Involvement of disulfidptosis in the pathophysiology of autism spectrum disorder

Autism Spectrum Disorder (ASD) is a complex neurodevelopmental disorder, with oxidative stress recognized as a key pathogenic mechanisms. Oxidative stress disrupts intracellular dynamic- thiol/disulfide homeostasis (DTDH), potentially leading to disulfidptosis, a newly identified cell death mechanism. While studies suggest a link between DTDH and ASD, direct evidence implicating disulfidptosis in ASD pathogenesis remains limited. In this study, Mendelian randomization analysis revealed a significant causal association between disulfidptosisrelated sulfhydryl oxidase 1 and 2 and ASD (OR1 = 0.883, OR2 = 0.924, p < 0.05). A positive correlation between protein disulfide-isomerase and cognitive performance (OR = 1.021, p <0.01) further supported the role of disulfidptosis in ASD. Seven disulfidptosis-related genes (TIMP1, STAT3, VWA1, ADA, IL5, PF4, and TXNDC12) were identified and linked to immune cell alterations. A TF-miRNA-mRNA regulatory network and a predictive model (AUC = 0.759) were constructed and external validation datasets (AUC = 0.811).

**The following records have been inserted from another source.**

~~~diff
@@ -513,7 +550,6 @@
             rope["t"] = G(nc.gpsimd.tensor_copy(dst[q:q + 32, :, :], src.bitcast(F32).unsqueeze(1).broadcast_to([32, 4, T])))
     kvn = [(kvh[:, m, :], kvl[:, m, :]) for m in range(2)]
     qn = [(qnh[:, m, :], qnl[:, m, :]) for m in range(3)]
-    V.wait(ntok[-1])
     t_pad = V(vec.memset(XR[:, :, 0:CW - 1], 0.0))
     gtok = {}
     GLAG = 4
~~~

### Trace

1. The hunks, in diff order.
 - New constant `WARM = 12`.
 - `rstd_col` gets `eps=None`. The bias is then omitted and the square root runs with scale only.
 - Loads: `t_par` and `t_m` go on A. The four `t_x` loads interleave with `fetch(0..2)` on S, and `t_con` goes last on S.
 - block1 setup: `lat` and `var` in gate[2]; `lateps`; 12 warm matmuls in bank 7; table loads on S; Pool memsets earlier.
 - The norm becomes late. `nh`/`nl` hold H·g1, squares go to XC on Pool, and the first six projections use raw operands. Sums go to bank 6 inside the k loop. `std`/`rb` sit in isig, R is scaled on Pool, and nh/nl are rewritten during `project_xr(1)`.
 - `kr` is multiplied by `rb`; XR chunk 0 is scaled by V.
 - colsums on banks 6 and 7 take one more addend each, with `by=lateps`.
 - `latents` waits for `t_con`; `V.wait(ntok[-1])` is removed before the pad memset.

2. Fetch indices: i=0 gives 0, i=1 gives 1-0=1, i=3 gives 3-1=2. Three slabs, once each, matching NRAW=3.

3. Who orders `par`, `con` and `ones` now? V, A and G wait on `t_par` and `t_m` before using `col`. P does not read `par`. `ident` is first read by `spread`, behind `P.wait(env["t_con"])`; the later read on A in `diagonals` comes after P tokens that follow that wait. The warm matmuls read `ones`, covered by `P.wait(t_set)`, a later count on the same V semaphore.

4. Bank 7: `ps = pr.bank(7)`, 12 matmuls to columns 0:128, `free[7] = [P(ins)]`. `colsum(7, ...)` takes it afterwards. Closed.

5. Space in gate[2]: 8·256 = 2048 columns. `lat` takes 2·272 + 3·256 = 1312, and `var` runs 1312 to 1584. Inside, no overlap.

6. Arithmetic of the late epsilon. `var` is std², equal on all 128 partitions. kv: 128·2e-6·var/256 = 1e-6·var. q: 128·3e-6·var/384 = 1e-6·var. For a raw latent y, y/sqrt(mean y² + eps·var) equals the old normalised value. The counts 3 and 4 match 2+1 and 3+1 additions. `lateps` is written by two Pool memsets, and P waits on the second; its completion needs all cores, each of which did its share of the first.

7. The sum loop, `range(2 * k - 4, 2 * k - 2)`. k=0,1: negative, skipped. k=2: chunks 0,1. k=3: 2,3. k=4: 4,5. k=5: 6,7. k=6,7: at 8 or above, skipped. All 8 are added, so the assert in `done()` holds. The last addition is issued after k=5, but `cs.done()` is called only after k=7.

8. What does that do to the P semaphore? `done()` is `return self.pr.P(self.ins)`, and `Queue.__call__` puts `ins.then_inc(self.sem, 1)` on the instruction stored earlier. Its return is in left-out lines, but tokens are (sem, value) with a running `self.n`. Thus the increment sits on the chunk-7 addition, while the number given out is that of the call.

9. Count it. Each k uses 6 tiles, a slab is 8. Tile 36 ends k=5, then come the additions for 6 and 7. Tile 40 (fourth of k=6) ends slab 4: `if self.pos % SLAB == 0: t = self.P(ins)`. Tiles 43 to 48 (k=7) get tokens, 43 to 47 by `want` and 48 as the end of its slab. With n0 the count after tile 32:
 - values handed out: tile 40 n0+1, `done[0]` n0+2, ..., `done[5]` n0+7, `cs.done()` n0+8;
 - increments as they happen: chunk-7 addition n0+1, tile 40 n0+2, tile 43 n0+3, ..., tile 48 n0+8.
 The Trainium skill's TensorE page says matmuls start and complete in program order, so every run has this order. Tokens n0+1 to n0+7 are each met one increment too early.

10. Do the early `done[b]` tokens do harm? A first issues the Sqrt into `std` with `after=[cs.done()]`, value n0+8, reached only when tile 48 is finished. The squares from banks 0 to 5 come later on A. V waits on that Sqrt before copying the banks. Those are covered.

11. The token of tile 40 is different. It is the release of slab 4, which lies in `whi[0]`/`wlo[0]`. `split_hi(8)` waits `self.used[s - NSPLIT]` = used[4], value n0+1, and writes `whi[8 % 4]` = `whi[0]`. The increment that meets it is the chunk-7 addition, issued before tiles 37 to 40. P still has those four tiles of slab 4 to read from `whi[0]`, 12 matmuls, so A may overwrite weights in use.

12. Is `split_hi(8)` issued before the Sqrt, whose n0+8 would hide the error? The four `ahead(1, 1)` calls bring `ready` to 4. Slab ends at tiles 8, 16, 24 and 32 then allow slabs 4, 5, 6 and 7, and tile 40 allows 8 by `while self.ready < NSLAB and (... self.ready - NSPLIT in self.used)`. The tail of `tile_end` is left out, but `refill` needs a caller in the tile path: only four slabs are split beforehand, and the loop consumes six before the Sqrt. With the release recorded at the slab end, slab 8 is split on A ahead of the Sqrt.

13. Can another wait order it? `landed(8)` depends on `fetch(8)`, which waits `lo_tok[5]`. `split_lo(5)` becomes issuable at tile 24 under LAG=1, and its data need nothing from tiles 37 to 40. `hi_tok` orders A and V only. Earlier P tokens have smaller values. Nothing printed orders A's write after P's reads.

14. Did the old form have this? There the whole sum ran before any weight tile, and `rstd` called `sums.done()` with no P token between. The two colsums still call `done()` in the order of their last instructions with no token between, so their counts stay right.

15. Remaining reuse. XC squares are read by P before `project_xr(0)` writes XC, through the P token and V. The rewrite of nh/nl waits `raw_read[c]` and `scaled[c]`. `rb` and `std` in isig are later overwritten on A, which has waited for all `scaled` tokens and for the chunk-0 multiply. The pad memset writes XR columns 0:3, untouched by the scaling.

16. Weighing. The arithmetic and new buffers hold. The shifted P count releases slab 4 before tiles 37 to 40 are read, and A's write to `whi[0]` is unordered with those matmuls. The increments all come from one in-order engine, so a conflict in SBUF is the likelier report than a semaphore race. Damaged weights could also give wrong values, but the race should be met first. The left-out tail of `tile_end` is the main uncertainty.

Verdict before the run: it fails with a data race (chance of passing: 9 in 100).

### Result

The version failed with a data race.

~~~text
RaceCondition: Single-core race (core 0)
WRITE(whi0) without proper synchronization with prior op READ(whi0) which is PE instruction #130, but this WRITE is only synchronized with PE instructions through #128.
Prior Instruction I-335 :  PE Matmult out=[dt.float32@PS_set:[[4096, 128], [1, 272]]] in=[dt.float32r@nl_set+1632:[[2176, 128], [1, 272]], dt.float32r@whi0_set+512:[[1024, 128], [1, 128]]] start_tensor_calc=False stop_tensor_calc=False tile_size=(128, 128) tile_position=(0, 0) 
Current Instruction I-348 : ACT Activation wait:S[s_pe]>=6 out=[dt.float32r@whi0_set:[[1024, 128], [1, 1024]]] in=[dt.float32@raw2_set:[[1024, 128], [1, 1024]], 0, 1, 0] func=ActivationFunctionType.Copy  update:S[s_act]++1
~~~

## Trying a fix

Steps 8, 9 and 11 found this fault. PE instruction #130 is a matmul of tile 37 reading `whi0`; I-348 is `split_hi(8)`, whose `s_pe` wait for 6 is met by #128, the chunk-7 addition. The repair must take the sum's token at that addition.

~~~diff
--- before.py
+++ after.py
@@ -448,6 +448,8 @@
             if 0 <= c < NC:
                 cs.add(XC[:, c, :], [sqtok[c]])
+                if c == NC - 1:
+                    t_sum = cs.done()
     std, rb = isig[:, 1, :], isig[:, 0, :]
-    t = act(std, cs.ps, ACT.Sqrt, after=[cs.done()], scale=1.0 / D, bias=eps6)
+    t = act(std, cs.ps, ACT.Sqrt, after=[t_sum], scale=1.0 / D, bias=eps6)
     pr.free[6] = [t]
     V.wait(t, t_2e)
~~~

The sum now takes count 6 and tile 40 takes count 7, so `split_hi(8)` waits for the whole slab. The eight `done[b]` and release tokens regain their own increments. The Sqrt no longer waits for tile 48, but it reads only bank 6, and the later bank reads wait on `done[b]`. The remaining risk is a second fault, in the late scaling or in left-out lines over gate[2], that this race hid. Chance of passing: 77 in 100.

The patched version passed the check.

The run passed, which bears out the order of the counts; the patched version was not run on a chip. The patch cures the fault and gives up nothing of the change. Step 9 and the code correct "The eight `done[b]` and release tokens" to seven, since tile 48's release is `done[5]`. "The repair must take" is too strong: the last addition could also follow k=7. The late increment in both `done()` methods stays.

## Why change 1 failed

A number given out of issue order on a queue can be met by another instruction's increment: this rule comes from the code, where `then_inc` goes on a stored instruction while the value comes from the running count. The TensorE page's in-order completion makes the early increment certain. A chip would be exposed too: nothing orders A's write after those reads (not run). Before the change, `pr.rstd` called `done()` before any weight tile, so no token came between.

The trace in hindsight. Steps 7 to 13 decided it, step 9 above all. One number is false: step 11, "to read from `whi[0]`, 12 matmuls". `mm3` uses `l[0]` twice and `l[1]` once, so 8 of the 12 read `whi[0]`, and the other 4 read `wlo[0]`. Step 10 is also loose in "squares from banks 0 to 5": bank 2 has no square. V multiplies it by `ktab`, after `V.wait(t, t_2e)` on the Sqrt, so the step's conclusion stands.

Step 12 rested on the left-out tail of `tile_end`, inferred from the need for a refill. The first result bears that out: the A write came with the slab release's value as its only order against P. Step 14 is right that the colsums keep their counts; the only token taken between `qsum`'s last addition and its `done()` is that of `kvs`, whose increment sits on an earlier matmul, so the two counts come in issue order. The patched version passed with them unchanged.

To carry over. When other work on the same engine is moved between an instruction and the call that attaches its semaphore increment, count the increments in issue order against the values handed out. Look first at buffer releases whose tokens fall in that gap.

Immune infiltration analysis demonstrated altered expression of naive B cells and three other types of immune cells in ASD children. Animal experiments further validated the differential expression of key genes, highlighting their relevance to ASD pathogenesis. Animal experiments found that BTBR mice exhibit glucose starvation and NADPH depletion, with the specific indicator Slc7a11 being highly expressed. Silencing Slc7a11 can improve core ASD impairments in BTBR mice. Conclusion: This study establishes the first mechanistic link between disulfidptosis and ASD, identifies seven key genes and their regulatory network, and develops a predictive model with clinical utility. Animal experiments further confirmed the strong association between disulfidpotosis and ASD phenotypes. These findings offer novel therapeutic targets for modulating oxidative stress in ASD.